The funding and planning of Phase 2 through Dulles Airport continued while Phase 1 was being constructed. On April 6, 2011, the Metropolitan Washington Airports Authority (MWAA) board voted 9–4 to build an underground station 550 ft away from the terminal, rather than an above-ground station 1150 ft away from the terminal, at an additional cost of $330 million. Construction of the underground station would have extended its expected opening to mid-2017. However, on July 20, 2011, the MWAA board reversed its previous vote and approved an above-ground station due to pressure from state and local officials to reduce overall project costs. In 2012, the Loudoun County Board of Supervisors voted 5 to 4 to extend the line to Dulles Airport and into the county.

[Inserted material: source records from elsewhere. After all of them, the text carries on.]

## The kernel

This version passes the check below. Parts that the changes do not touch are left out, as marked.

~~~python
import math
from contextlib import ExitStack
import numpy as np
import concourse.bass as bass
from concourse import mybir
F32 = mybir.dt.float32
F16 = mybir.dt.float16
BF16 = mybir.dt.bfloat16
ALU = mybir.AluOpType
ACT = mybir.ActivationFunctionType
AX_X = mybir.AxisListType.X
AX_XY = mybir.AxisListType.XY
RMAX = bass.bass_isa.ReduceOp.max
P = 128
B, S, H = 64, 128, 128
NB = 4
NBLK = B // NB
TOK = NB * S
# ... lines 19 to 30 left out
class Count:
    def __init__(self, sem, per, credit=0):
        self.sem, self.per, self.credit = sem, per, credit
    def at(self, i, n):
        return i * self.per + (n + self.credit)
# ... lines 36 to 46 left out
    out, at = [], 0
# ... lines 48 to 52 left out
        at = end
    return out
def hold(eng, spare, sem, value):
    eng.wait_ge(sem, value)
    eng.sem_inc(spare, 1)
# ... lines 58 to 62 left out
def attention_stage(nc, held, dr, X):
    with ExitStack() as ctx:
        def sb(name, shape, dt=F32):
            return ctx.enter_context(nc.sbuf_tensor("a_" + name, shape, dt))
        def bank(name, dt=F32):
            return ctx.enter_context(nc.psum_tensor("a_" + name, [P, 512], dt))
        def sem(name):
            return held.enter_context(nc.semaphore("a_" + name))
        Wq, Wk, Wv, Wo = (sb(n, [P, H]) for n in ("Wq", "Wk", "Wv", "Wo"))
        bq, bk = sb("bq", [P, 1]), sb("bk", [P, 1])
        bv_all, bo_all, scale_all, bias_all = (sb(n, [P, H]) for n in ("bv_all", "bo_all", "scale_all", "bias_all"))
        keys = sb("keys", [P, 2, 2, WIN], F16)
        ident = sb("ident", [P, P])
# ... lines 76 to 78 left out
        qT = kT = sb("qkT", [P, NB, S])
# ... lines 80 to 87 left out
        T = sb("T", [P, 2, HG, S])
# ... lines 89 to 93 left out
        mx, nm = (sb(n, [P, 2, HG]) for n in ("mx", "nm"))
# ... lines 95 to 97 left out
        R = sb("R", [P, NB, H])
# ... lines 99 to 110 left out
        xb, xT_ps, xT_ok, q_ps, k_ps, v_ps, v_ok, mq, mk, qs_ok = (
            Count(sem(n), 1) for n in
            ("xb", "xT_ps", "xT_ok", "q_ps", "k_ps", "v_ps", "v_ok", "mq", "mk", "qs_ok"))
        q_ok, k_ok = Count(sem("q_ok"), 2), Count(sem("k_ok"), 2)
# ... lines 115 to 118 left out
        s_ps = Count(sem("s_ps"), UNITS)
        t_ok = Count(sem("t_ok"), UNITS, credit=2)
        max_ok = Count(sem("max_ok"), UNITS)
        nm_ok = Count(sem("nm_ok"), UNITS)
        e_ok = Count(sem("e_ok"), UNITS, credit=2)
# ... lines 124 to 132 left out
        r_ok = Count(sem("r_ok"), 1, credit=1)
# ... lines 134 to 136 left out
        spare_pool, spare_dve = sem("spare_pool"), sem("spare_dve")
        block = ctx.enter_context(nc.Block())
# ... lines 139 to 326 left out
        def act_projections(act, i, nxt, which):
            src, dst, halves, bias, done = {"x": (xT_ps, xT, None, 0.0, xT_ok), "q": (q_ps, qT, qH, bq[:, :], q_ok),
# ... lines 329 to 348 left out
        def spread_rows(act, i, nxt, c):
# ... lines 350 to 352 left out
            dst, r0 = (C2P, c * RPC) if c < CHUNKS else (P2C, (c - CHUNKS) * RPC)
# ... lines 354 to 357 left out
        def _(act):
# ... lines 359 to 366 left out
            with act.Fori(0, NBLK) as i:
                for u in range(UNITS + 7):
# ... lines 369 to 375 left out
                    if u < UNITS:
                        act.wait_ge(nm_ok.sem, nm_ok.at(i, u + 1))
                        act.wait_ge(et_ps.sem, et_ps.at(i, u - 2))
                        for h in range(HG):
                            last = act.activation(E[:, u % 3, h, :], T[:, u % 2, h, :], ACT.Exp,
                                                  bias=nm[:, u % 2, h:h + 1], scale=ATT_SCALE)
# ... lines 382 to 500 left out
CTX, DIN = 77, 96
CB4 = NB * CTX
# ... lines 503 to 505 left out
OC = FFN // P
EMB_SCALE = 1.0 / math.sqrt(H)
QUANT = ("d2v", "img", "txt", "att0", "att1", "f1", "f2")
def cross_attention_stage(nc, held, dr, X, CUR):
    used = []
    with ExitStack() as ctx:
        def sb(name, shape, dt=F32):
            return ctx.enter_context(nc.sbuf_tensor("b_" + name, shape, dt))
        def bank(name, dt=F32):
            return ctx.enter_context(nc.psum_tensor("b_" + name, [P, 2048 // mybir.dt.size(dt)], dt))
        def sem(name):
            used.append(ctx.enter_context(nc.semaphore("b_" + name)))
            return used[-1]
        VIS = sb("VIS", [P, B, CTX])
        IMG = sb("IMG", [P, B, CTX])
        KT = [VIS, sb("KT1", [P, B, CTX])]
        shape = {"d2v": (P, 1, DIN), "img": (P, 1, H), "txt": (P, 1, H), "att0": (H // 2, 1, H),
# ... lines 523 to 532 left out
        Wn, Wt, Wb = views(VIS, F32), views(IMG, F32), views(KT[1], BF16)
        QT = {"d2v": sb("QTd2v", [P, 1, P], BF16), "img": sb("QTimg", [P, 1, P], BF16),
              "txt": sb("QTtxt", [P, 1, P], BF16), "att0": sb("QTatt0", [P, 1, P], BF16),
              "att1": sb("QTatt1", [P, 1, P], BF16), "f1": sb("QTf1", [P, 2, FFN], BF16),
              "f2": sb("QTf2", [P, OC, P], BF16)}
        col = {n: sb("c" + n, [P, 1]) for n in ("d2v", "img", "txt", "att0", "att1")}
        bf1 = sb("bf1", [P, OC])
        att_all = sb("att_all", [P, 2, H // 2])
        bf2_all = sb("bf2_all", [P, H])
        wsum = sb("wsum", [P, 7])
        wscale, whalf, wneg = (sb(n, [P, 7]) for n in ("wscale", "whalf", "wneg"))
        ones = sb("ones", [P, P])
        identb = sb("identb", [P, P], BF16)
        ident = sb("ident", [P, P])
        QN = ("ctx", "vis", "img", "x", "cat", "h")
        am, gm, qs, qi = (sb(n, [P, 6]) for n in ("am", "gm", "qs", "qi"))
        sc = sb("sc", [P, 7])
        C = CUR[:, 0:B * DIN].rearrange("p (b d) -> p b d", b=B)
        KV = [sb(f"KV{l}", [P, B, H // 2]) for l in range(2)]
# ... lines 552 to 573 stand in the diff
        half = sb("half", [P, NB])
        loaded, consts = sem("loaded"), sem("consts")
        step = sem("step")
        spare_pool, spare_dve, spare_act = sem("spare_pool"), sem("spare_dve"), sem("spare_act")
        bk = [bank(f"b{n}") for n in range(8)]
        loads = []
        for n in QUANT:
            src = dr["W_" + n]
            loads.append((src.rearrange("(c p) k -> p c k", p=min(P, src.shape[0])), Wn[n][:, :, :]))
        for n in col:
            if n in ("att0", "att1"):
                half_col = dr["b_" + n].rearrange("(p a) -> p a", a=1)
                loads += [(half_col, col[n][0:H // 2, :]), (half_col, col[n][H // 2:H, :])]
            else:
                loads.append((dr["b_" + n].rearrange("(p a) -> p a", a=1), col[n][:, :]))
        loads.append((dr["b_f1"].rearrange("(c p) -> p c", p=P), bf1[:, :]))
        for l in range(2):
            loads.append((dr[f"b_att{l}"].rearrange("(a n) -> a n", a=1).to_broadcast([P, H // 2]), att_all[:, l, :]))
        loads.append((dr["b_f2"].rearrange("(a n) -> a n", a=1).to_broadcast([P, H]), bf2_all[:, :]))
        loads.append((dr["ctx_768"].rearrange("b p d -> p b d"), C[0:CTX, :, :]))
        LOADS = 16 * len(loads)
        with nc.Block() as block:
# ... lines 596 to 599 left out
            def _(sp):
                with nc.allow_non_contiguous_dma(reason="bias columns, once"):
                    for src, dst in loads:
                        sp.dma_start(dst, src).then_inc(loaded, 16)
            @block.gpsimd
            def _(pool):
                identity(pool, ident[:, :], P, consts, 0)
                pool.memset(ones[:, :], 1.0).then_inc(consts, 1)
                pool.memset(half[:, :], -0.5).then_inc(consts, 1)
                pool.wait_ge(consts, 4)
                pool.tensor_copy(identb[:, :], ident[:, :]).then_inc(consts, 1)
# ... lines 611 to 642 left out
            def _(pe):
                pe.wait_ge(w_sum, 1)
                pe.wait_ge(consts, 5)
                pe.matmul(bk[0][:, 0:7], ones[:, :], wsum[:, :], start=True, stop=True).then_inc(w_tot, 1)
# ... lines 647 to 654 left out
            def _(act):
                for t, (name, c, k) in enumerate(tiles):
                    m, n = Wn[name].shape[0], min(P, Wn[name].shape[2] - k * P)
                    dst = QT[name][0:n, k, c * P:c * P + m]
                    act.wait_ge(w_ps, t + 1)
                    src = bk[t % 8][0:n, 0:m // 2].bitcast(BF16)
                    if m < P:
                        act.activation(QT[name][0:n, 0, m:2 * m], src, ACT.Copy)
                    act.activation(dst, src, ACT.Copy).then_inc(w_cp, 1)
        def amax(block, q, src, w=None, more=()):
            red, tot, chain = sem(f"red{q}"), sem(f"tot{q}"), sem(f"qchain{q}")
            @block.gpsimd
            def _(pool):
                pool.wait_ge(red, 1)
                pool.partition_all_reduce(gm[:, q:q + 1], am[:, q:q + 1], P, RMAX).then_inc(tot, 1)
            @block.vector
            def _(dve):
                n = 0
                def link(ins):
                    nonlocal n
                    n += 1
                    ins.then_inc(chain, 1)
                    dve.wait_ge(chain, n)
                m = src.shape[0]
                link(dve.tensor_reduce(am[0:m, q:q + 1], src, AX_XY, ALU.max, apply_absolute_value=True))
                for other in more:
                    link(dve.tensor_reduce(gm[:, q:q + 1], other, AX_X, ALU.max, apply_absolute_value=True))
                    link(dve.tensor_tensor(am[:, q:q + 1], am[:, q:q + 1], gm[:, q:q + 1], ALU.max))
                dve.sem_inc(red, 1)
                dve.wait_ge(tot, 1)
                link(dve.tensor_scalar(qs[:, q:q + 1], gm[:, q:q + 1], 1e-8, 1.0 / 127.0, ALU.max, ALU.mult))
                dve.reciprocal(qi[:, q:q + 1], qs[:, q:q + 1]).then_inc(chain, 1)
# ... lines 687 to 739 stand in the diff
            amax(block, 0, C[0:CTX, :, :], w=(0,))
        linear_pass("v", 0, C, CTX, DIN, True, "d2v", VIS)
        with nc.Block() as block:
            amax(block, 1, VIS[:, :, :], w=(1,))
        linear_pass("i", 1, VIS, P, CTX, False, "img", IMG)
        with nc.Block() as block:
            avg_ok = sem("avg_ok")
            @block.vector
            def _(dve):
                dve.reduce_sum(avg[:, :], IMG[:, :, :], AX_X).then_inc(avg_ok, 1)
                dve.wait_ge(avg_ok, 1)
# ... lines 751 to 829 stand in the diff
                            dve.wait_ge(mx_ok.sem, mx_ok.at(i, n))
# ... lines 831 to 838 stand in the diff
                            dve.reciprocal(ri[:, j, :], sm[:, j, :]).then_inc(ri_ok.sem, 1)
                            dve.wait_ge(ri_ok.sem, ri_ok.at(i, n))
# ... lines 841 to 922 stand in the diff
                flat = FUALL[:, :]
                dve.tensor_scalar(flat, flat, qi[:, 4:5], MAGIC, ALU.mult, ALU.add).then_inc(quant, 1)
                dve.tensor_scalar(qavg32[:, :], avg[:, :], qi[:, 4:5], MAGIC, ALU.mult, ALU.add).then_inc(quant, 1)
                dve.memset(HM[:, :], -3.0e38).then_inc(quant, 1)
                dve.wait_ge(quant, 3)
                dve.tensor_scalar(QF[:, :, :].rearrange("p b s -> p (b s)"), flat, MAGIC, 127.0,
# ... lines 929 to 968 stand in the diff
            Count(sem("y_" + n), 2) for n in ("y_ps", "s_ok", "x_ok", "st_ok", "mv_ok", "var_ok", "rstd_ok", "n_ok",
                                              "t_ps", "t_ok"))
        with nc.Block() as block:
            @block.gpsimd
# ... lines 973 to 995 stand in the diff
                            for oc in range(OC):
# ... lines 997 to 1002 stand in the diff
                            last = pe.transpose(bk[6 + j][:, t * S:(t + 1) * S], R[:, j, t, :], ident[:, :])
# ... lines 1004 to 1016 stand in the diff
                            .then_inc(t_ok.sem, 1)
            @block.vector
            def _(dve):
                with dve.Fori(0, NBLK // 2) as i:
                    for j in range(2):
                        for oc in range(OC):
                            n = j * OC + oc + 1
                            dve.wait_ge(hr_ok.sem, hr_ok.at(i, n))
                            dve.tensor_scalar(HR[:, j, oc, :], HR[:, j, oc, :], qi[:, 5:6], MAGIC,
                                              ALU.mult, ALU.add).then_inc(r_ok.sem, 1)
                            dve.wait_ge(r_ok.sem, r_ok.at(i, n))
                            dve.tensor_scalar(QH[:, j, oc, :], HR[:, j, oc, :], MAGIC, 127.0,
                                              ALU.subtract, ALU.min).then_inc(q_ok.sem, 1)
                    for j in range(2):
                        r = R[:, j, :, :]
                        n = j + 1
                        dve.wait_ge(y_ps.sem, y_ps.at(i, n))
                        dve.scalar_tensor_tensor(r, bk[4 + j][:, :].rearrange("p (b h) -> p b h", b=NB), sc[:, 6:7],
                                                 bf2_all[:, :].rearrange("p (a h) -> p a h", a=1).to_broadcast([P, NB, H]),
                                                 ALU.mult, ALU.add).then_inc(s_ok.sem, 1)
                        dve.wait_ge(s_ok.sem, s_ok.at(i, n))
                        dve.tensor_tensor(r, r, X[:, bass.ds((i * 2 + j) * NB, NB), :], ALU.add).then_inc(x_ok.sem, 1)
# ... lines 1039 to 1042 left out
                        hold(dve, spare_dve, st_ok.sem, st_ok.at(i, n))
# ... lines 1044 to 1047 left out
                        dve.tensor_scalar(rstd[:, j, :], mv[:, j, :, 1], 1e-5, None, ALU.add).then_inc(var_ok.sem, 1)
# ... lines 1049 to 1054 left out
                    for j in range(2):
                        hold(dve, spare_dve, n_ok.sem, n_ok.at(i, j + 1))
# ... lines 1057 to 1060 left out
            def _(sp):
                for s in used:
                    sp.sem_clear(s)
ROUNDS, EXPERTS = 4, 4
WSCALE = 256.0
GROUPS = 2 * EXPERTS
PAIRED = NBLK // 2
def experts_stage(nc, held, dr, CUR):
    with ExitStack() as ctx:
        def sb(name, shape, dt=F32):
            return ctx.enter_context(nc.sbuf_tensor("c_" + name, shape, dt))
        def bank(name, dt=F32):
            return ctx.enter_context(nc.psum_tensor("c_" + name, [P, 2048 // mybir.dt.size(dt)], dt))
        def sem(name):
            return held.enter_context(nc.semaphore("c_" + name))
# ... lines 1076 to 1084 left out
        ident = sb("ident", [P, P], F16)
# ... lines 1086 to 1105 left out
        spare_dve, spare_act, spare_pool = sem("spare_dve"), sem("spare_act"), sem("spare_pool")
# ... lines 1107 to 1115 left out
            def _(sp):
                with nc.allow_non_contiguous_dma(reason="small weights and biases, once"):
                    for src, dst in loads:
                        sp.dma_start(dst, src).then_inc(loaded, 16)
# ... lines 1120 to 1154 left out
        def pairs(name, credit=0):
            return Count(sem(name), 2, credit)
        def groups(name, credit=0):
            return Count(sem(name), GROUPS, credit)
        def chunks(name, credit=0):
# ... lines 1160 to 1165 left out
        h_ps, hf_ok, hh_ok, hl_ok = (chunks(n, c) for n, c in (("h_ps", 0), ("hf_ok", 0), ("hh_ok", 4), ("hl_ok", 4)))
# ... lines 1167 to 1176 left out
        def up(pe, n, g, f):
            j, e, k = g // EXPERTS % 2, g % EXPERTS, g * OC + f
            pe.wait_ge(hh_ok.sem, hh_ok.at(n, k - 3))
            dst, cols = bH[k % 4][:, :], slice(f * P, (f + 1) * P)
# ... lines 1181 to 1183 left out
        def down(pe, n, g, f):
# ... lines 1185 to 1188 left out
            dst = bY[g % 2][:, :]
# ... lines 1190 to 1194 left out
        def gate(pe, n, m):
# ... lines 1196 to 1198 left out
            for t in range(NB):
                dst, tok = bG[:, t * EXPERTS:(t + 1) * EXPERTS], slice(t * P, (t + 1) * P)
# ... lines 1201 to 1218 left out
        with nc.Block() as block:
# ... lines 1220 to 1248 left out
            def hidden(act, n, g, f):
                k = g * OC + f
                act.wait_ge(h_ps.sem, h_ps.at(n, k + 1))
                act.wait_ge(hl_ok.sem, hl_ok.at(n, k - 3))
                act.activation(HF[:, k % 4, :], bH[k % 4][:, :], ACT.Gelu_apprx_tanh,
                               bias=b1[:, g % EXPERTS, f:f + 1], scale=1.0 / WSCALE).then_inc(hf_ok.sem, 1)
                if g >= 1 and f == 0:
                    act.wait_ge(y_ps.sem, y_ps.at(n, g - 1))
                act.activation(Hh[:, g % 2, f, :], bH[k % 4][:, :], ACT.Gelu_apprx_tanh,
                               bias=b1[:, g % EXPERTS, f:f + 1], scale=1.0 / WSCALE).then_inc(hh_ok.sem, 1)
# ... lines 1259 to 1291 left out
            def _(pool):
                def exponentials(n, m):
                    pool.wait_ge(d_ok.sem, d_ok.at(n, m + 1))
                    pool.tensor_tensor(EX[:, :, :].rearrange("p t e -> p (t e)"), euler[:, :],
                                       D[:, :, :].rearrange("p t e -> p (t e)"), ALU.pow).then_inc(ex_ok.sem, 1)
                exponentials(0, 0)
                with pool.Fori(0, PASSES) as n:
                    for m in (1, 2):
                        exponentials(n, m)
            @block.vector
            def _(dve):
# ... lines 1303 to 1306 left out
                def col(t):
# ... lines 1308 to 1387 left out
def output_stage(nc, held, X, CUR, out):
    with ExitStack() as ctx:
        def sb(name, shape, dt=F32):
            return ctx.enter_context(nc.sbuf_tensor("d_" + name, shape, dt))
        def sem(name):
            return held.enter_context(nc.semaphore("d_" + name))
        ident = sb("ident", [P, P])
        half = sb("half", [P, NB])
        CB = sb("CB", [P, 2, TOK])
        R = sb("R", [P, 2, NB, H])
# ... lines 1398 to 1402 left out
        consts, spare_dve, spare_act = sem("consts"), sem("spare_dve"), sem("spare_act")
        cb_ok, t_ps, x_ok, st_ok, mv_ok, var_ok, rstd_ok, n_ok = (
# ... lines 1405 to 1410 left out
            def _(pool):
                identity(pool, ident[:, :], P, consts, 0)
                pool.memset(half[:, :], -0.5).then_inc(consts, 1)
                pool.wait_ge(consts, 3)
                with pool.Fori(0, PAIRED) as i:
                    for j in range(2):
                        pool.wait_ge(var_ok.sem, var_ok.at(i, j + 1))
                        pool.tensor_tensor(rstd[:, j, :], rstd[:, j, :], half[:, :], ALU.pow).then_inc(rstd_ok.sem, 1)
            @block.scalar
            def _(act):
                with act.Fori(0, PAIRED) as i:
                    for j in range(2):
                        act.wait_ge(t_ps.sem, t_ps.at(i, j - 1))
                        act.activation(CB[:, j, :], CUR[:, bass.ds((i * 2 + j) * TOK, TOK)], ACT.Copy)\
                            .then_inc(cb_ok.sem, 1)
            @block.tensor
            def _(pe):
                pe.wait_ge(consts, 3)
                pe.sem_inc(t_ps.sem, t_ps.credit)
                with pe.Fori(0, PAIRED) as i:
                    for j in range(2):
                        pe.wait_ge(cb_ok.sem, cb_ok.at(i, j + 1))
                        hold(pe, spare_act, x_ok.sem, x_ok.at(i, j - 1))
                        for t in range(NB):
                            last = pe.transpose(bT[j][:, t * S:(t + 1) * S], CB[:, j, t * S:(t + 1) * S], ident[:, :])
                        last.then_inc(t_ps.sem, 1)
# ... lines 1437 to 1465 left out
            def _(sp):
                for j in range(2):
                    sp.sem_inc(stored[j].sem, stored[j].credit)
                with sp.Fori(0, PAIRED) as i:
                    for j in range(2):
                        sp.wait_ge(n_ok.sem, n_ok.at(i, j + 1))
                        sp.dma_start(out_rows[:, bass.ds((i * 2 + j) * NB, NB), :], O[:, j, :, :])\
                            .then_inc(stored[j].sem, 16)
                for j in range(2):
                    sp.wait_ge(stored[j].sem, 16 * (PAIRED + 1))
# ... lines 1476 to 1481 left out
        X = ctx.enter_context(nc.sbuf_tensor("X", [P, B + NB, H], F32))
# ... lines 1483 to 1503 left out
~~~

On April 25, 2013, the Phase 2 contract was issued at a cost of $1.177 billion. The originally planned single-side platform station would not meet current Metro specifications for a center platform, which is necessary since current plans would extend service beyond the airport to western suburbs. Plans for an above-ground facility drew concerns from the Virginia Historic Preservation Office regarding the visual impact on the Eero Saarinen-designed terminal. Consultants estimated that an above-ground station would save $640 million in construction costs. The pedestrian tunnel connecting the terminal and daily and hourly lots to parking garage 1 was closed in January 2016 in order to reconfigure that tunnel section to accommodate the future Metro station entrance. The pedestrian tunnel was reopened in November 2018.

=== Opening ===
In April 2015, project officials pushed back the opening date for the station to late 2019, stating that stricter requirements for stormwater management caused much of the delay. Per officials, the line also had to incorporate improvements to the system's automated train controls that were a late addition to the project's first phase. In August 2019, project officials reported that they expected construction on the second phase of the Silver Line to be completed by mid-2020. The opening date was postponed to early 2021, then to late 2021. In February 2021, Metro announced that it would need five months to test the Phase 2 extension. The MWAA then announced that the Phase 2 extension should be substantially complete by Labor Day 2021, although MWAA subsequently missed this deadline.

MWAA declared the work on the rail line to be "substantially complete" in November 2021. However, WMATA estimated that it could take five months of testing and other preparations before passenger service could begin. Simulated service testing began operating along the Phase 2 tracks in October 2022. Phase 2 formally opened on November 15, 2022.